Central striker and abhorrer of tea, Paolo Guerrero will lead the line for Peru after he was cleared to play by FIFA., while Renato Tapia is one to watch in midfield. Peru beat Uruguay, drew with Colombia and ended all square with Argentina twice in qualifying, showing that they have the requisite tools to be a nuisance.
Read More: Meet the Peru squad ending a 36 year wait
FIFA Ranking: 36th
Best Finish: Round of 16 (2006)
As one of the lowest ranked teams competing at the 2018 World Cup, little is expected of this Australia team in Russia. While some of their squads in the past were dotted with players of genuine quality, the Socceroos ranks look short of top level footballers this time around.
Australia finished 3rd in their AFC qualification section behind Japan and Saudi Arabia, further emphasising the dearth of talent available to Dutch coach Bert van Marwijk. Just 3 of Australia’s players currently play their football in one of Europe’s “big 5” leagues.
Adding to Australia’s already difficult task is the fact that Bert van Marwijk hasn’t had much time to work with his players. Van Marwijk has only been in the job since November, when he was appointed to replace outgoing manager Ange Postecoglou. Australia face what could be a confidence shattering opening fixture against Group C favourites France on Saturday – a heavy defeat in that contest would be hard to recover from.
Group C Fixtures
Saturday 16th June – France vs Australia, 1pm, Kazan (BBC One)
Saturday 16th June – Peru vs Denmark, 4pm, Saransk (BBC One)

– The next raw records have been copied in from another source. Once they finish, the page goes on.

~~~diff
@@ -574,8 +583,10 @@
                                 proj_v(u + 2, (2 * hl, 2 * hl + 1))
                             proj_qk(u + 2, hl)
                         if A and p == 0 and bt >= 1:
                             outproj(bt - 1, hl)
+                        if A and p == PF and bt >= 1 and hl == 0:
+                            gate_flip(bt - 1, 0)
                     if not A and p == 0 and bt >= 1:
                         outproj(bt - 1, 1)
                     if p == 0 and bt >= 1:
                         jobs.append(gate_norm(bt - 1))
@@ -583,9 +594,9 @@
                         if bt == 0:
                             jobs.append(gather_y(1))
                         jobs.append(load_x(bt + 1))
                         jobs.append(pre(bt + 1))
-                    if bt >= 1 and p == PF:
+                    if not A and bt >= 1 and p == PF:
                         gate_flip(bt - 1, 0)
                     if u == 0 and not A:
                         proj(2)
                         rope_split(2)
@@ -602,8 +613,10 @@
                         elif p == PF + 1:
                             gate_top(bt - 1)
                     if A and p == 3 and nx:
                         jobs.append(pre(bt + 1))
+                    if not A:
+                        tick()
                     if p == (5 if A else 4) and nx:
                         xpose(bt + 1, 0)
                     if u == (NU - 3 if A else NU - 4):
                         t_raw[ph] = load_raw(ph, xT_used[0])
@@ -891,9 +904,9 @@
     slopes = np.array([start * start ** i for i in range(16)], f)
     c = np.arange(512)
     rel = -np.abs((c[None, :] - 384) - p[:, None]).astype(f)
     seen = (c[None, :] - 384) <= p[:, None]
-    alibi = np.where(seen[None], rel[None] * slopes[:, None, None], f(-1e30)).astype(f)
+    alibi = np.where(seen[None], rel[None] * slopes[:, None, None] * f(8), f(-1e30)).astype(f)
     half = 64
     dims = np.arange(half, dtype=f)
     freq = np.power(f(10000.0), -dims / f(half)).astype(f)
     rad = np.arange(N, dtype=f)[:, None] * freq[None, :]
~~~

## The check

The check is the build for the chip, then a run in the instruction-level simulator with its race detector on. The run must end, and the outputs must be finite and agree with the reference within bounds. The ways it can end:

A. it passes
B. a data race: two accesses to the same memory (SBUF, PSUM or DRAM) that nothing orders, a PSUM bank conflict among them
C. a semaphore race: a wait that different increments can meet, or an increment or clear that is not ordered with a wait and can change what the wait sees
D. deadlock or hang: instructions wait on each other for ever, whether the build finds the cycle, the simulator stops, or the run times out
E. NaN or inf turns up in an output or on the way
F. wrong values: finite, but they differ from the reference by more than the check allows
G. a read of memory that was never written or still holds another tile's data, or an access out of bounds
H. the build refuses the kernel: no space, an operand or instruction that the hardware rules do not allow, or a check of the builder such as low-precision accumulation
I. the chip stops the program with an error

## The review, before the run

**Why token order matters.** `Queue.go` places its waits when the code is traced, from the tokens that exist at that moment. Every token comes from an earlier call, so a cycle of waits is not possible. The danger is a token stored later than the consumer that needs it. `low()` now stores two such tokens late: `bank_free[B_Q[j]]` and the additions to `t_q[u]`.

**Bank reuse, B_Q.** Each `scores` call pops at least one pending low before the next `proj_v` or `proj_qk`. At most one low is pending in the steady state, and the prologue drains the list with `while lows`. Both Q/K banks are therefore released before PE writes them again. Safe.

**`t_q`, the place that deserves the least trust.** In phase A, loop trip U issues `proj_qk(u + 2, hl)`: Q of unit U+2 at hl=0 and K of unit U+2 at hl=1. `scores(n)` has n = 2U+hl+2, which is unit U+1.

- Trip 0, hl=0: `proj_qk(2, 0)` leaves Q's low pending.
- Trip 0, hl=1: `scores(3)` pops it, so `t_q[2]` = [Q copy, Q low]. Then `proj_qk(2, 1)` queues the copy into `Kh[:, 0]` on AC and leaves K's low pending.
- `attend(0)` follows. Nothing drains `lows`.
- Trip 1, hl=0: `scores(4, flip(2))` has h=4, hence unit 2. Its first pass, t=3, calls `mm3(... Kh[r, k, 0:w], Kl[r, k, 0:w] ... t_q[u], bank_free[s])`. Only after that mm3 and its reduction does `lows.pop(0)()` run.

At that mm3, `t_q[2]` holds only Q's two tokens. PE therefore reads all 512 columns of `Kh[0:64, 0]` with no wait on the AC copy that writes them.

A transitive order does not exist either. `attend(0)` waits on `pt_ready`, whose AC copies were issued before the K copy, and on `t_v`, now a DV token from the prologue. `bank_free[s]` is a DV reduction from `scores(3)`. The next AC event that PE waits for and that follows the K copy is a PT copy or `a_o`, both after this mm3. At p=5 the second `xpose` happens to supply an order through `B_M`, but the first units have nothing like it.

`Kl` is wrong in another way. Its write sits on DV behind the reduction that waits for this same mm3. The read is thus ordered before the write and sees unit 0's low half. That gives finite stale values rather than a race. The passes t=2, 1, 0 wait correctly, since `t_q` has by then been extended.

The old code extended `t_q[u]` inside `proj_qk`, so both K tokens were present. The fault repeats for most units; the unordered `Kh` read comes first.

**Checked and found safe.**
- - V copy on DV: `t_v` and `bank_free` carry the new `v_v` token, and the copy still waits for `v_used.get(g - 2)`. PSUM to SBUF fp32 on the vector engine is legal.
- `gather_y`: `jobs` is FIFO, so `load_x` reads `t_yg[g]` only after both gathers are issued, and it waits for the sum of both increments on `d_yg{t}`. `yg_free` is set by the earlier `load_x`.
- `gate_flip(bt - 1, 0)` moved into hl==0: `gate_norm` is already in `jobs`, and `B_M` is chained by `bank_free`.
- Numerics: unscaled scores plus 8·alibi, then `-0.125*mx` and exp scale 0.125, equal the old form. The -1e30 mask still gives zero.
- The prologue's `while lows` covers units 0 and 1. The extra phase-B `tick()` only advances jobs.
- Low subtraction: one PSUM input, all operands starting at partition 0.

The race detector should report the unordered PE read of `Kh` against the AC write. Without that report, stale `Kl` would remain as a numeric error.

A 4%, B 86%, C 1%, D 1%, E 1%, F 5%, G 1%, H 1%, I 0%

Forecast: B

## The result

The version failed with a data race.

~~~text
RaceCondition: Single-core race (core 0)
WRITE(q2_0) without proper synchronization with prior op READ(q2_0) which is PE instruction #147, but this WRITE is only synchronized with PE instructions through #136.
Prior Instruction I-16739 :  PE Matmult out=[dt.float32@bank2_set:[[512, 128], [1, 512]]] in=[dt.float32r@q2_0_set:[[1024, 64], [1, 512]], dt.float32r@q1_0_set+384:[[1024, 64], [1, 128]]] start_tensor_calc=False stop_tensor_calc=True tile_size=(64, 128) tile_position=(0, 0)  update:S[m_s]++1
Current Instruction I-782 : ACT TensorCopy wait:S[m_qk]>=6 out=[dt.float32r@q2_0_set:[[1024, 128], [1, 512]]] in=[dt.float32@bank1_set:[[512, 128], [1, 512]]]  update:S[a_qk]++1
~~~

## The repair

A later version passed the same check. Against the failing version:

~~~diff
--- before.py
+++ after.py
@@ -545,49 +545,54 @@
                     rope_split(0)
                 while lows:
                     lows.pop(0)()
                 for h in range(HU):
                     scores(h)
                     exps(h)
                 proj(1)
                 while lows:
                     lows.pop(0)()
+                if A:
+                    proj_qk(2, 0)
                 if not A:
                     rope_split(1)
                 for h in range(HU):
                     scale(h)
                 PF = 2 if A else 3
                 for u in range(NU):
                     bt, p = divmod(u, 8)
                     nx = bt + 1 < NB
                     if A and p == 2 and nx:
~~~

Thursday 21st June – Denmark vs Australia, 4pm, Samara (ITV)
Thursday 21st June – France vs Peru, 8pm, Yekaterinburg (ITV)
Tuesday 26th June – Denmark vs France, 5pm, Moscow (ITV)
Tuesday 26th June – Australia vs Peru, 5pm, Sochi (ITV4)
Who is Travelling the Furthest in Group C?
Australia’s slim chances of battling their way to the top two places in Group C could be enhanced by their travel itinerary. With 3,004 miles to navigate, the Socceroos have to cover the least distance of the teams in Group C.
Similarly, France will be buoyed be their own mileage total. The Group favourites will have to fly from their base in Moscow to Kazan initially, followed by a hop to Yekaterinburg and then back to Moscow again for their final game. In total, they will have to traverse approximately 3,219 miles attending their three matches.
Peru are also based in Moscow, but the South Americans will have to rack up 5,020 miles on their way to games in Saransk, Yekaterinburg, Sochi. Denmark will have completed a huge 5,794 miles of travel by the time they are finished their 3rd qualification match against France in Moscow. That daunting schedule could have a negative impact on the energy levels in their squad.
Who is Going to Qualify From Group C?
It would be a major surprise if France didn’t top Group C. Everything seems to have fallen into place for Les Bleus, who have the upper hand in terms of ability alongside a much easier travel itinerary than their biggest obstacle for a top spot finish, Denmark. Additionally, an opening fixture against an anaemic looking Australia team should hand the French the opportunity to build some early momentum.
By the time their final qualification match against Denmark comes around on June 26th, France should already have 6 points and a place in the last 16 secured. It could be a case that second spot is claimed by the team that scores the most times in their respective fixture against Australia, though Denmark’s meeting with Peru is likely to be the most important game in determining who finishes as runners-up.
With Eriksen central to their plans, Denmark look a couple of notches above Peru in terms of quality and they should be able to clinch a spot in the World Cup knockout rounds ahead of the South Americans.